En cuanto a las certificaciones restantes, aprecia en todas, salvo en una, que se indica un número muy superior de envíos de los que resultarían de restar a la numeración del último la del primero. Así, en la que se manifiestan los registros recibidos el 12 de octubre de 2018, que son 21.424, se puede apreciar que si el primero era el NUM002 y el último el NUM003 la resta entre ellos arroja un número de registros de 10.579, suma muy inferior a los 21.424 que se dicen recibidos. La misma desproporción se aprecia en relación con los registros recibidos el 16 de noviembre de 2018 y el 1 de marzo de 2019.
Como argumentación subsidiaria, la apelante señala que no se ha acreditado de contrario que haya ninguna deuda cierta, líquida y vencida que hubiera sido impagada.
Y mucho menos un requerimiento de pago previo a la inclusión en el fichero ya que considera que Equifax no es quien debe certificar que la carta no ha sido devuelta, sino que tiene que hacerlo el servicio de Correos.
III. Recuerda la apelada en su escrito de oposición que en la demanda no se había cuestionado por la apelante ni que suscribió varios contratos con aquella, ni que incumplió su obligación de pago, ni que fueron sus datos incluidos en ficheros de morosos. De modo que el objeto de debate gira exclusivamente [en torno a] si la actora fue requerida de pago.
No entra esta parte en el análisis de las contradicciones que se observan en los documentos elaborados por Servinform, que considera válidos. Es más, defiende que la información que contienen no es necesaria si se atiende a que la nueva legislación no requiere, a su juicio, que medie el requerimiento de pago previo a la inclusión en el fichero, siempre que se haya incluido en el contrato en cuyo curso surgió la deuda la posibilidad de inclusión en caso de impago.

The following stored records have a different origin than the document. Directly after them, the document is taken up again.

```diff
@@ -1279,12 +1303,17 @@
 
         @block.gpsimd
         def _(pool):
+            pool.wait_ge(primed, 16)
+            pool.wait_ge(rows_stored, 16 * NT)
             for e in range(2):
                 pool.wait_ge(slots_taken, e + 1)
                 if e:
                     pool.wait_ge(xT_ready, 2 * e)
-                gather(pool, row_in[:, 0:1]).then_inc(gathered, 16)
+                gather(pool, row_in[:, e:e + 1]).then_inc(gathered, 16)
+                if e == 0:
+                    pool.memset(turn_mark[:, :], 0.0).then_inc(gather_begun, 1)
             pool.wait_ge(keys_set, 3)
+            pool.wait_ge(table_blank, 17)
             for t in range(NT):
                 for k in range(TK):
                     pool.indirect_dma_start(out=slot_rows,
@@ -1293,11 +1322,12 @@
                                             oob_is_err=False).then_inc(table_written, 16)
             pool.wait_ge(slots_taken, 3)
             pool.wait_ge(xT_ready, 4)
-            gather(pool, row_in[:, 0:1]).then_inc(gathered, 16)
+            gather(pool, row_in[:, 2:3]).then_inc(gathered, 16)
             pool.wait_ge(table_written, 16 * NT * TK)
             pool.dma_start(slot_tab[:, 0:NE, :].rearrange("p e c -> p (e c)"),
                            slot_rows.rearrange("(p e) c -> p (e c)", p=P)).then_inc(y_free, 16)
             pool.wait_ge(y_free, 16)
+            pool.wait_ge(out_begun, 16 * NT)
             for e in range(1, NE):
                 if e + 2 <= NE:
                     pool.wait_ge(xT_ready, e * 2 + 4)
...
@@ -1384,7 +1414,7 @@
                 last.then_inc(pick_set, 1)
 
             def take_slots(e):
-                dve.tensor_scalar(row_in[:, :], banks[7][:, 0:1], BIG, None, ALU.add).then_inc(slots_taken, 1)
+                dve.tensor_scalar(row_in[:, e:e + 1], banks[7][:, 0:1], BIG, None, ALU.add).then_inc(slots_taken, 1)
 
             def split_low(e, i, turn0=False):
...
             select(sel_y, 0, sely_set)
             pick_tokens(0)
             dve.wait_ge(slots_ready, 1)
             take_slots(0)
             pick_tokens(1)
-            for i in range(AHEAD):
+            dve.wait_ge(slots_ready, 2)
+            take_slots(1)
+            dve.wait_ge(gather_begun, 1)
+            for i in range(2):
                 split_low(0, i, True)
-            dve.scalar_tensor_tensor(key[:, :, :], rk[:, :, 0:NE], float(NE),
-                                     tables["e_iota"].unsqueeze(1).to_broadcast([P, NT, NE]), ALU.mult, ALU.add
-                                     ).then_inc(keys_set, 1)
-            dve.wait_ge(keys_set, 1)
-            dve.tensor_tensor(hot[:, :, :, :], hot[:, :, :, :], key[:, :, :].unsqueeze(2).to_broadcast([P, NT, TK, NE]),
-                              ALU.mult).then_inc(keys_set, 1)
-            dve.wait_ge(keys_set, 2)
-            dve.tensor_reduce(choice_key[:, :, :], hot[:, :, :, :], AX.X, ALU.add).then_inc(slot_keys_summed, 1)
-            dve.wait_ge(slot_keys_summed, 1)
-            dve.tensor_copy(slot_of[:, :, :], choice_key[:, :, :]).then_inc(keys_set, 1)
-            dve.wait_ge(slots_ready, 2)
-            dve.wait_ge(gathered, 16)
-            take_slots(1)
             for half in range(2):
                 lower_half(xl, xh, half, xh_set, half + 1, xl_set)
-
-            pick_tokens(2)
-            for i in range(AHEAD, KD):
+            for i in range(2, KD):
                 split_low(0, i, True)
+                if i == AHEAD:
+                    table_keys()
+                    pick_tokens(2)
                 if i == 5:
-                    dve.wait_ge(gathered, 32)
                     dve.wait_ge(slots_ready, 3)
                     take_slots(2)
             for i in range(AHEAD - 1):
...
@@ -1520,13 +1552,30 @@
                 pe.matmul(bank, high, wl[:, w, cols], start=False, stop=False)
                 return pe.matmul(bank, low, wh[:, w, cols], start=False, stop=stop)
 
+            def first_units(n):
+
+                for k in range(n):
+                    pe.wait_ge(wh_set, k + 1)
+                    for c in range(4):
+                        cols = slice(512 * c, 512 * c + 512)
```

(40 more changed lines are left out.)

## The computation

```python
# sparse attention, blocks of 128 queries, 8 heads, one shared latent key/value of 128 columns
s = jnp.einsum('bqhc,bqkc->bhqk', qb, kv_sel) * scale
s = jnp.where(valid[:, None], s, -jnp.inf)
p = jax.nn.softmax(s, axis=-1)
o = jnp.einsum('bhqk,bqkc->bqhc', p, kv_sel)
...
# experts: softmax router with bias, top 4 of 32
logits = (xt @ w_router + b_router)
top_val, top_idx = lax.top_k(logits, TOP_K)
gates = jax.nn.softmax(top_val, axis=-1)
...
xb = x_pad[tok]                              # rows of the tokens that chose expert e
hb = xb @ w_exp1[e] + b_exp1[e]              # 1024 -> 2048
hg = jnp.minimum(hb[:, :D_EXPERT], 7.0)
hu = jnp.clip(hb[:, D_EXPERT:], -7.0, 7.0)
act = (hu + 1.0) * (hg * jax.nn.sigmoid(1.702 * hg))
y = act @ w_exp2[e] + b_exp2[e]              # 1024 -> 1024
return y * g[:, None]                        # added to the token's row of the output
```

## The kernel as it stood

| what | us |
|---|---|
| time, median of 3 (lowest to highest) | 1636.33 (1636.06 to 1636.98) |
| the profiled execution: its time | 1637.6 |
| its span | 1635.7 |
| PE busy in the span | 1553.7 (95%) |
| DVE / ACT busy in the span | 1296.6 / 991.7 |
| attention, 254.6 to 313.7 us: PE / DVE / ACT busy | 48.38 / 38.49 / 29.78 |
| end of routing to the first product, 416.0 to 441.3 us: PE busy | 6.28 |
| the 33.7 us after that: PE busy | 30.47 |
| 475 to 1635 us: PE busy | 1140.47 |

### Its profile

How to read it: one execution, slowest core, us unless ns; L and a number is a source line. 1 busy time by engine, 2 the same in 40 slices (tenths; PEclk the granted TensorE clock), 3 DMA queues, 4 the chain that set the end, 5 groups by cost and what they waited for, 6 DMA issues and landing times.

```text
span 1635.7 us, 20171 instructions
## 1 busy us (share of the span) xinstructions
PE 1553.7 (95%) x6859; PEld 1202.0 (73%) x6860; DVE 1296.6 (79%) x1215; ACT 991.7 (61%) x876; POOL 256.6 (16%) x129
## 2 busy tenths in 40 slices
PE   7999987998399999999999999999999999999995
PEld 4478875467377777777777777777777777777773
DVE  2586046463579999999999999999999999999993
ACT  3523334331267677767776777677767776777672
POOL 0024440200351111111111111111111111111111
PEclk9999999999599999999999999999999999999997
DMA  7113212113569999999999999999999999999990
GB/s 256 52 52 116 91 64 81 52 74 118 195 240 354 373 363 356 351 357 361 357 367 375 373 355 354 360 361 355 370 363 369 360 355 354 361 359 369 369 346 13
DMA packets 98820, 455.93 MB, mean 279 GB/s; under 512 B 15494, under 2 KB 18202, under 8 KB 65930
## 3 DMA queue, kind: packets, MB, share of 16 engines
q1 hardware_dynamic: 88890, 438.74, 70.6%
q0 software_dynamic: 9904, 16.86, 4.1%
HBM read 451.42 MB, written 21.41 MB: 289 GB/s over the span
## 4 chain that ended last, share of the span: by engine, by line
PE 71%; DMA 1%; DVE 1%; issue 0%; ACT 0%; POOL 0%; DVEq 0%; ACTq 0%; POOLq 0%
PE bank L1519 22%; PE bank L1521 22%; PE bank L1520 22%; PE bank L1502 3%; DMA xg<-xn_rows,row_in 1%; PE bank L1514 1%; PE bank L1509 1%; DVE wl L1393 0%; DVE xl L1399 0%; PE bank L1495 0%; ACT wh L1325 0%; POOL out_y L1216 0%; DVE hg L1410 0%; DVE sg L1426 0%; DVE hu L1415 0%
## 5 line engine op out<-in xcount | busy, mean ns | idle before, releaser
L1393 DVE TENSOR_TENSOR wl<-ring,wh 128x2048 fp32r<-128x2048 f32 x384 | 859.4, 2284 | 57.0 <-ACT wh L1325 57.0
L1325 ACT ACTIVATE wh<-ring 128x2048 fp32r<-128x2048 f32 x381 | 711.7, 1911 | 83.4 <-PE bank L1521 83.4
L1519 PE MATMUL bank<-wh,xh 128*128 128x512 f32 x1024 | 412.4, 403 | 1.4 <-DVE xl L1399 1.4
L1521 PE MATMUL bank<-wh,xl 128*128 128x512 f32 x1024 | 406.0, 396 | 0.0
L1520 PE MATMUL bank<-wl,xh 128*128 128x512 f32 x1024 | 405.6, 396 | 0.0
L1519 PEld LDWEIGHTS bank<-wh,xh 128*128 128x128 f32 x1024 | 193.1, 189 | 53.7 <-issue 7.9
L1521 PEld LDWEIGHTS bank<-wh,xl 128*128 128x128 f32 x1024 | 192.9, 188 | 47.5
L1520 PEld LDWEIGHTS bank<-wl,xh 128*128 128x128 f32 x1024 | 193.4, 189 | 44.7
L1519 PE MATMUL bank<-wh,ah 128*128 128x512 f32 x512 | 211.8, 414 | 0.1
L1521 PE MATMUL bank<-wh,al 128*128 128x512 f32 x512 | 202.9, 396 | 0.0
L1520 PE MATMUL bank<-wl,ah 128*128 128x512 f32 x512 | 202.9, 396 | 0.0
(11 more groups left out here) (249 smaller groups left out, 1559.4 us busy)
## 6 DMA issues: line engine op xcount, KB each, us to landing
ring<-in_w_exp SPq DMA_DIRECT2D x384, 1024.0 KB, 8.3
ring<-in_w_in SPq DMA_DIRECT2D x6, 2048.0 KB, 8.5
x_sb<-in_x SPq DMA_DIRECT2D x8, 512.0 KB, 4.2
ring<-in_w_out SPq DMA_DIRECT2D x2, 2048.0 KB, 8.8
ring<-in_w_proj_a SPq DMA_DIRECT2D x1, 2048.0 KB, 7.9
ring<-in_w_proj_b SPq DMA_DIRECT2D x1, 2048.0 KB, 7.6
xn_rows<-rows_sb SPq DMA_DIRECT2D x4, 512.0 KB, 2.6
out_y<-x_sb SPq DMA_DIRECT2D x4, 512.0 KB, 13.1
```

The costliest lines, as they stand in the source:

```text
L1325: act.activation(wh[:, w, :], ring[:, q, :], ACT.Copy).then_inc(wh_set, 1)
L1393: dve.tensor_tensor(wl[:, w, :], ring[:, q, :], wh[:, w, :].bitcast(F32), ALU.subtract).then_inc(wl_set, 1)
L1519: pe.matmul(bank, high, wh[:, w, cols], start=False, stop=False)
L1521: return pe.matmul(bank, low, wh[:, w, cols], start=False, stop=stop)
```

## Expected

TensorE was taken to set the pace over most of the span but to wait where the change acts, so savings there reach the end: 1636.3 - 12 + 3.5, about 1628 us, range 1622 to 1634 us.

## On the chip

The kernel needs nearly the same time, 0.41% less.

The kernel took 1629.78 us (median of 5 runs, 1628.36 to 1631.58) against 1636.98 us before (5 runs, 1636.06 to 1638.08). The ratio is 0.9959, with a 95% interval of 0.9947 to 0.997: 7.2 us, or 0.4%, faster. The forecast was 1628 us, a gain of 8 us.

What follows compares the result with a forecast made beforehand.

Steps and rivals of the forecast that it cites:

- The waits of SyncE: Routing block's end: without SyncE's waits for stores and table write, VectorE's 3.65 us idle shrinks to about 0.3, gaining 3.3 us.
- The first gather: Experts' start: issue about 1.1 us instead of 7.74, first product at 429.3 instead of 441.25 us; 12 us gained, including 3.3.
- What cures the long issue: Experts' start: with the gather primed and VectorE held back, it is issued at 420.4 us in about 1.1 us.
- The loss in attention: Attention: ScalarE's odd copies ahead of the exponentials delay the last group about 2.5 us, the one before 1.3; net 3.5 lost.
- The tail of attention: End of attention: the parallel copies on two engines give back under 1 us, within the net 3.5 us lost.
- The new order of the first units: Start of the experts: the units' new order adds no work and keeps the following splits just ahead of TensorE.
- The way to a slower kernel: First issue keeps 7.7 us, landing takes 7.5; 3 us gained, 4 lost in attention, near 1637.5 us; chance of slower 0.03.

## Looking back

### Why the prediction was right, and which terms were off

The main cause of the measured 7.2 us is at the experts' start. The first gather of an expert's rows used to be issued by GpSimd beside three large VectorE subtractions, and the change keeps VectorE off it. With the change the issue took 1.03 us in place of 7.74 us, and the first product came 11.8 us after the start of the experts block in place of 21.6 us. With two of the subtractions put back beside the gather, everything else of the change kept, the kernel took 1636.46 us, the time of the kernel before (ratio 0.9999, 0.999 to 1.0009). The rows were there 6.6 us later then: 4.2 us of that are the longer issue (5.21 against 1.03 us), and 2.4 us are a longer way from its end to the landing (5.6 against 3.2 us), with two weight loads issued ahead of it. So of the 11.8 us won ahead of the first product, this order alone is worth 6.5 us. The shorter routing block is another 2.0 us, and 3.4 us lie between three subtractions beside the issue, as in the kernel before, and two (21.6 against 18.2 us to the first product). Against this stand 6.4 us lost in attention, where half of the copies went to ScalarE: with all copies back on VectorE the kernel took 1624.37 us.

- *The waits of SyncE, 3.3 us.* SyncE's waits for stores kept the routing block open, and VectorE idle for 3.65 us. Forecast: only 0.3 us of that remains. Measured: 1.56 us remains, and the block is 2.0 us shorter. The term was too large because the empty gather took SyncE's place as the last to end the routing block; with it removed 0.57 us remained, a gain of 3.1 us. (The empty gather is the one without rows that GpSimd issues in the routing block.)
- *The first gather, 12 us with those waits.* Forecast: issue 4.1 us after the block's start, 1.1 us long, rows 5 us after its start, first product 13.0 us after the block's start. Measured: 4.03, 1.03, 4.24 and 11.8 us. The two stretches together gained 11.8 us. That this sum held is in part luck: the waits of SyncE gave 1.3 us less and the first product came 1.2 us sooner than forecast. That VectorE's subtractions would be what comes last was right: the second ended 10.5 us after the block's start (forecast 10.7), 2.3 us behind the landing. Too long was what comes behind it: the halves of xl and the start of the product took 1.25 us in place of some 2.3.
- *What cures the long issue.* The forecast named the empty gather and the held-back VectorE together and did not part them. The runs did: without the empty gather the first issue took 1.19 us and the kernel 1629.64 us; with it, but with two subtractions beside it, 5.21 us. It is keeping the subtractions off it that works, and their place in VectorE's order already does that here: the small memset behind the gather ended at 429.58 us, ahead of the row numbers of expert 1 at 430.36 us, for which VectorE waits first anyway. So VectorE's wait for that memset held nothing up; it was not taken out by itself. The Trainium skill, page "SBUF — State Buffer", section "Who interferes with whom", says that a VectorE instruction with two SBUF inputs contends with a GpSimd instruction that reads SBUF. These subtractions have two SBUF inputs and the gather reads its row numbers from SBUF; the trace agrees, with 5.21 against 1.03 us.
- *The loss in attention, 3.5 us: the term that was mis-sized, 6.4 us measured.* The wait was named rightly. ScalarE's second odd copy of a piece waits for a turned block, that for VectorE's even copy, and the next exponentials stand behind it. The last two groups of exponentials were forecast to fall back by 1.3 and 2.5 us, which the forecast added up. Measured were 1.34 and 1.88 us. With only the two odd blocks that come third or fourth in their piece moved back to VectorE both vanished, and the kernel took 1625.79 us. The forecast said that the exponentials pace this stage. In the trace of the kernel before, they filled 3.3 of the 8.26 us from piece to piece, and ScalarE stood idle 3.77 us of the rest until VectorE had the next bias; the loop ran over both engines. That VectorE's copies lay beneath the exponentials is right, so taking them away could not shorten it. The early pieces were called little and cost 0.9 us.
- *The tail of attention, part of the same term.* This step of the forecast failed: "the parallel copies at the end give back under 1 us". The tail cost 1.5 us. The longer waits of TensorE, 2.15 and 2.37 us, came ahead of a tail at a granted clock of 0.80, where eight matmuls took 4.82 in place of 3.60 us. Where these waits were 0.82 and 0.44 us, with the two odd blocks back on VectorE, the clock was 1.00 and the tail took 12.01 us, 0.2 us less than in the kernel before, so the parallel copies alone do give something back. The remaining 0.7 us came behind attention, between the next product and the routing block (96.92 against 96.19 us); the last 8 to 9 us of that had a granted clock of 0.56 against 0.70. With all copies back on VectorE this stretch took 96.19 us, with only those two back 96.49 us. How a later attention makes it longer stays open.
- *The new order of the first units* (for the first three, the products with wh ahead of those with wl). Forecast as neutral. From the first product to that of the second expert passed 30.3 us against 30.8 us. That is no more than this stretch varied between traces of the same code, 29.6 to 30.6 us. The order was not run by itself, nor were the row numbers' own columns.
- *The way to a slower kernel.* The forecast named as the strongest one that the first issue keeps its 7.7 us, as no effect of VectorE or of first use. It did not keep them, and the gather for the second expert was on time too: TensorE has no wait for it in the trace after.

SEGUNDO. Cuatro certificados válidos. I. La pretensión ejercitada por la apelante se ampara en la genérica protección del derecho al honor, la intimidad y la propia imagen que consagra nuestro texto constitucional en su artículo 18.1 y en la concreción que del mismo y de la intolerabilidad de sus ataques hace la Ley Orgánica 1/82 de 5 de mayo de Protección Civil del Derecho al Honor, a la intimidad Personal y Familiar y a la Propia Imagen. El artículo 2.1 de dicha norma preceptúa que la protección civil del honor, de la intimidad y de la propia imagen quedará delimitada por las leyes y por los usos sociales atendiendo al ámbito que, por sus propios actos, mantenga cada persona reservado para sí mismo o su familia. Como manifestación de la intromisión en dicho espacio el artículo 7 contiene en sus apartados tercero y cuarto los siguientes: 3. La divulgación de hechos relativos a la vida privada de una persona o familia que afecten a su reputación y buen nombre, así como la revelación o publicación del contenido de cartas, memorias u otros escritos personales de carácter íntimo. 4. La revelación de datos privados de una persona o familia conocidos a través de la actividad profesional u oficial de quien los revela.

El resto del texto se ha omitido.